An Open Interface for Probabilistic Models of Text

  • Authors:
  • John G. Cleary;W. J. Teahan

  • Affiliations:
  • -;-

  • Venue:
  • DCC '99 Proceedings of the Conference on Data Compression
  • Year:
  • 1999

Quantified Score

Hi-index 0.00

Visualization

Abstract

An Application Program Interface (API) for modelling sequential text is described. The API is intended to shield the user from details of the modelling and probability estimation process. This should enable different implementations of models to be replaced transparently in application programs. The API is probabilistic: that is, it supplies the probability of the next symbol in the sequence. It is general enough to deal accurately with models that include escapes for probabilities. The concepts abstracted by the API are explained together with details of the API calls. The motivation for this API is work on the use of textual models for applications in addition to strict data compression, e.g. determination of the source of text, spelling correction or segmentation of text by inserting spaces. Users of the models do not want to be concerned about the details either of the implementation of the models or how they were trained and the sources of the training text.
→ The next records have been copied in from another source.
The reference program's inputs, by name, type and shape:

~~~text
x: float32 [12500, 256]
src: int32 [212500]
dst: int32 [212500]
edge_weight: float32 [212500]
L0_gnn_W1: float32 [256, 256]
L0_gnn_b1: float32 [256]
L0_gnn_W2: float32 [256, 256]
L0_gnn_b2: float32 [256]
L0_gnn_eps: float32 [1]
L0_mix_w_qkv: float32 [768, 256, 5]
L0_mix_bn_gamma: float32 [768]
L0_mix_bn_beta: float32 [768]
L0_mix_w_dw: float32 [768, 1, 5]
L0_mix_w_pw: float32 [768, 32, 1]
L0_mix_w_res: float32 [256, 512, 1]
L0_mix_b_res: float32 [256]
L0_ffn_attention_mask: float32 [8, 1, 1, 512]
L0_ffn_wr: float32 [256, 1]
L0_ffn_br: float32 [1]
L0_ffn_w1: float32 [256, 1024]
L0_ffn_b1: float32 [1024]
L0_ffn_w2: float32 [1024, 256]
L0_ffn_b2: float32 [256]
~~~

The problem considered in this paper is how to permit code for different models and actual trained models themselves to be interchanged easily between users. The fundamental idea is that it should be possible to write application programs independent of the details of particular modelling code, that it should be possible to implement different modelling code independent of the various applications, and that it should be possible to easily exchange different pre-trained models between users. It is hoped that this independence will foster the exchange and use of high performance modelling code; the construction of sophisticated adaptive systems based on the best available models; and the proliferation and provision of high quality models of standard text types such as English or other natural languages; and easy comparison of different modelling techniques.